La película que había ido a ver se titulaba La noche de los gigantes, un wéstern protagonizado por Gregory Peck, un actor al que admiraba. The Stalking Moon, ponía en el cartel del vestíbulo. Tenía pensado preguntar si les sobraba algún cartel para poder llevárselo a casa. Incluso alguna fotografía de la película. También las coleccionaba.

La pantalla se iluminó.

Esperaba con expectación el tráiler de Pequeño Gran Hombre.

El acomodador entró en la sala poco después de terminar la proyección. Llegaba con algo de retraso porque había tenido que ayudar a la taquillera. A veces se hacían ese tipo de favores. Había asistido un número inusual de espectadores al pase de las siete y se había formado una larga fila frente a la ventanilla. Mientras tanto, no podía dejar pasar a la gente al vestíbulo, así que le pidió a la vendedora de chucherías que se encargara ella de cortar las entradas. Cuando por fin encontró un momento, entró en la sala. Su tarea consistía en abrir las puertas de salida al terminar la película y asegurarse de que no se quedaba nadie dentro con la intención de ver gratis la siguiente sesión. O de que nadie se colaba accediendo por la puerta de salida.
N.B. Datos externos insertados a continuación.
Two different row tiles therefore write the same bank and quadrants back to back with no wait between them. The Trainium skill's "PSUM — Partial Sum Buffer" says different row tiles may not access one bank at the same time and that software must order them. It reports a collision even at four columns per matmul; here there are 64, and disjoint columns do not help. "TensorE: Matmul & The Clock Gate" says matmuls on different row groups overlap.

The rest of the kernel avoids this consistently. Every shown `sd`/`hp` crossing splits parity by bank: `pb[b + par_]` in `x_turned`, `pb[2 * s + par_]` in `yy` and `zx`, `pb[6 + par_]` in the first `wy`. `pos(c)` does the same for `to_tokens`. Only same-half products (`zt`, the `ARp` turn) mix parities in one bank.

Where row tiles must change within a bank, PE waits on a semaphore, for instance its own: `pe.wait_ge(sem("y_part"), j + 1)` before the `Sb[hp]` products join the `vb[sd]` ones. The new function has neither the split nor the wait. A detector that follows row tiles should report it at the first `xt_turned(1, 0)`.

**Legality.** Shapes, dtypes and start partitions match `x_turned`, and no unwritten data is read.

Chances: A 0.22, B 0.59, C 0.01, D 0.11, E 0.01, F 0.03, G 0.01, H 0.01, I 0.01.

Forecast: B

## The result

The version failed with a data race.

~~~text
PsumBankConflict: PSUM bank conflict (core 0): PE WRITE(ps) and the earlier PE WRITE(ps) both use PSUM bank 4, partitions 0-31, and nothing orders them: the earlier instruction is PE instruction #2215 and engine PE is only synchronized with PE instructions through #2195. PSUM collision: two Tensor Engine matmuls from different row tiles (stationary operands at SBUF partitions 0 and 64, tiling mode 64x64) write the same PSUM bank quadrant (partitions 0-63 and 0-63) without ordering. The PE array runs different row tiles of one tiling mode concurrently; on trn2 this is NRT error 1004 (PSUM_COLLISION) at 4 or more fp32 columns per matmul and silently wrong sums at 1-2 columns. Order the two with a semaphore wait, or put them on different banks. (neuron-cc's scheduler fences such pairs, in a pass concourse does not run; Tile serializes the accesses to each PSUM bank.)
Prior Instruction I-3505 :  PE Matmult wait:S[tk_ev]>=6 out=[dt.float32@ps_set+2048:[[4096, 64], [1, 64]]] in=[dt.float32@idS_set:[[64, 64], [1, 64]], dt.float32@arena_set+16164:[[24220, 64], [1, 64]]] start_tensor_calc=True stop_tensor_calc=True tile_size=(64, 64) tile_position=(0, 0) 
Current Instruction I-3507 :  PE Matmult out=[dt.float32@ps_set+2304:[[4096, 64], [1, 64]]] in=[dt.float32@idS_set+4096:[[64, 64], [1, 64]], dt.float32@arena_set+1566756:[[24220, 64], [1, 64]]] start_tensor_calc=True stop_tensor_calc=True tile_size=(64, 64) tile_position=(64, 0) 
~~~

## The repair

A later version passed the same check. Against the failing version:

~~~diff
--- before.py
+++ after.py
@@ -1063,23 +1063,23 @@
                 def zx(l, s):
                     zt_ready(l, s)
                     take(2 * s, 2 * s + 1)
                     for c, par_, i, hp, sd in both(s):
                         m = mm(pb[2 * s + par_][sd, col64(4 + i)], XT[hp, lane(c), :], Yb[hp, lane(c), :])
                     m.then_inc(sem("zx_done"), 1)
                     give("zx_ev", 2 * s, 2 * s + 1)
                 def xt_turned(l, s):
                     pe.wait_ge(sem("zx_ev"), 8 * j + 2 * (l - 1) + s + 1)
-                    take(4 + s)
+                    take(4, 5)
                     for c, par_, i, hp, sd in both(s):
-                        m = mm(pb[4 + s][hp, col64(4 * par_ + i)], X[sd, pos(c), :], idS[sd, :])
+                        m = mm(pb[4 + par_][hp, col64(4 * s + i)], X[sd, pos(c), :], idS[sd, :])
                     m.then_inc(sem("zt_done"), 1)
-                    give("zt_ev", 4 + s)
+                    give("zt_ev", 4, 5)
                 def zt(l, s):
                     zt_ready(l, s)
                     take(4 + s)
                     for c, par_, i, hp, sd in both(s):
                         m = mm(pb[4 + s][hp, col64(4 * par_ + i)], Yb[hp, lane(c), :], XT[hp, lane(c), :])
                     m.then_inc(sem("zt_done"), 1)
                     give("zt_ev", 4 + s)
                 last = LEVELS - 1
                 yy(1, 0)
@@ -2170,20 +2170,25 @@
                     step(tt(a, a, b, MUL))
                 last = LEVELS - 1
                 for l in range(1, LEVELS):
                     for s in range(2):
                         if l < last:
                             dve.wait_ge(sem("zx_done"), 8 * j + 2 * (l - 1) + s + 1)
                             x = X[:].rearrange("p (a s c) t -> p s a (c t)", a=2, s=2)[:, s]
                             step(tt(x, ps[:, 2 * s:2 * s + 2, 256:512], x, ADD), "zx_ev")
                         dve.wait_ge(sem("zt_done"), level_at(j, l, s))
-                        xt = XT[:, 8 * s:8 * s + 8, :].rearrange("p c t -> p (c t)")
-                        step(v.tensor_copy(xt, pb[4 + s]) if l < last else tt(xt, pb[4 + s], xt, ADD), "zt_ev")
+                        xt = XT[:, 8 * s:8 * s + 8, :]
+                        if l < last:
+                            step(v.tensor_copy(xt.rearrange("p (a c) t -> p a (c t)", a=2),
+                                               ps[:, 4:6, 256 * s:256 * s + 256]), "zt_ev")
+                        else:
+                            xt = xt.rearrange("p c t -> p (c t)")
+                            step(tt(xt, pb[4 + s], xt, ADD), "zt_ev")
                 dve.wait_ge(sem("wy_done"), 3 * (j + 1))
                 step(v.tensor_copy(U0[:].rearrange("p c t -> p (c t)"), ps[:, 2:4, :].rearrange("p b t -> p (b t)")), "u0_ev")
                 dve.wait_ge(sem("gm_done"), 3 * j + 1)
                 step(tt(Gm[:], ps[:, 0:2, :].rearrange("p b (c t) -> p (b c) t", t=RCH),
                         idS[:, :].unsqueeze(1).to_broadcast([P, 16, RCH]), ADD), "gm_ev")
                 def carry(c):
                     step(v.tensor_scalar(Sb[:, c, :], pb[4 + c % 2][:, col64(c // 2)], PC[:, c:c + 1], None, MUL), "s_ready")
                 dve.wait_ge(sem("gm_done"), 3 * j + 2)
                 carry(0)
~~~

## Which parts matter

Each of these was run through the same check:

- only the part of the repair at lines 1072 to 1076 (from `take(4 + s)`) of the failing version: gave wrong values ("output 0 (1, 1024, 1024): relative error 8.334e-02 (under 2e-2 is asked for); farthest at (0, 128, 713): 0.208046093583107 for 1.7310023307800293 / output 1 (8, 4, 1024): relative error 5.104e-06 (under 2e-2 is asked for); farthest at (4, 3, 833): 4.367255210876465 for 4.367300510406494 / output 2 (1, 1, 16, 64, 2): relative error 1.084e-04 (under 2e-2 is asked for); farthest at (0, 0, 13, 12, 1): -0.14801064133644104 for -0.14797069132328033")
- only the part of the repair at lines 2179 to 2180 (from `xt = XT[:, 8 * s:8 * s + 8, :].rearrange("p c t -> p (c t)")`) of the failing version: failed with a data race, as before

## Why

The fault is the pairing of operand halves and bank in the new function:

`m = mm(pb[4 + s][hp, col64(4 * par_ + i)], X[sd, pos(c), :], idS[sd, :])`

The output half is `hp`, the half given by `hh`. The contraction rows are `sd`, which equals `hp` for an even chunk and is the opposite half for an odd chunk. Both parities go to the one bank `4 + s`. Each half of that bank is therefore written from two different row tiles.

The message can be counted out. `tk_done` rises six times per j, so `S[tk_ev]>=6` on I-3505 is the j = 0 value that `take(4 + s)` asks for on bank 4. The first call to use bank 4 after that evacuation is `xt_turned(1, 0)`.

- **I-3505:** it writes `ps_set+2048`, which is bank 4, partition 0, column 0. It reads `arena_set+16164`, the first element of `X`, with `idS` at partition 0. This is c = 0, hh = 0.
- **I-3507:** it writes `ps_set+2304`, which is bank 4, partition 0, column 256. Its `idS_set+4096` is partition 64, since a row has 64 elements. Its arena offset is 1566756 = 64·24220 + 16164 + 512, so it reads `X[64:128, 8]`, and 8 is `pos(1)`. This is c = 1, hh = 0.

Como solía ocurrir cuando llegaba tarde, los propios espectadores se habían encargado de abrir las puertas y salir. Bajó por uno de los pasillos, cerró una de las salidas y cruzó la sala para cerrar también la otra. El pase de las siete iba a comenzar y sabía por experiencia que los clientes estaban impacientes por sentarse. De camino al vestíbulo paseó la mirada por las filas de butacas.

Sus ojos se detuvieron en una persona rezagada, sentada en la penumbra de la sala.

Apenas visible, el joven de la mochila seguía en su butaca, ladeado hacia el asiento contiguo. Dormía como un tronco. El acomodador lo conocía, igual que conocía a otros asiduos que tenían sus manías, como los que solo asistían a determinadas sesiones o los que se sentaban en butacas específicas. El chico que se había quedado dormido iba al cine sin importarle qué película se proyectaba; parecía tener un gusto bastante variado. A veces le preguntaba por el estreno de las próximas películas, o si podía darle alguna fotografía o cualquier otra clase de material publicitario. Parecía un poco simple, incluso demasiado infantil para su edad, y siempre iba solo.

El acomodador llamó al chico. En el suelo había una bolsa de palomitas y una botella de refresco.

Al ver que no respondía, caminó entre los asientos hasta llegar a su altura, lo empujó levemente y le ordenó que se despertara y saliera. El siguiente pase estaba a punto de comenzar. No obtuvo respuesta. Se inclinó hacia el chico y se fijó en que tenía los ojos entreabiertos. Lo empujó con más fuerza, pero siguió sin reaccionar. Finalmente, lo agarró del hombro para levantarlo, pero su cuerpo parecía extrañamente pesado, inerte. Lo soltó.

Las luces de la sala se encendieron. Y entonces vio el charco de sangre en el suelo.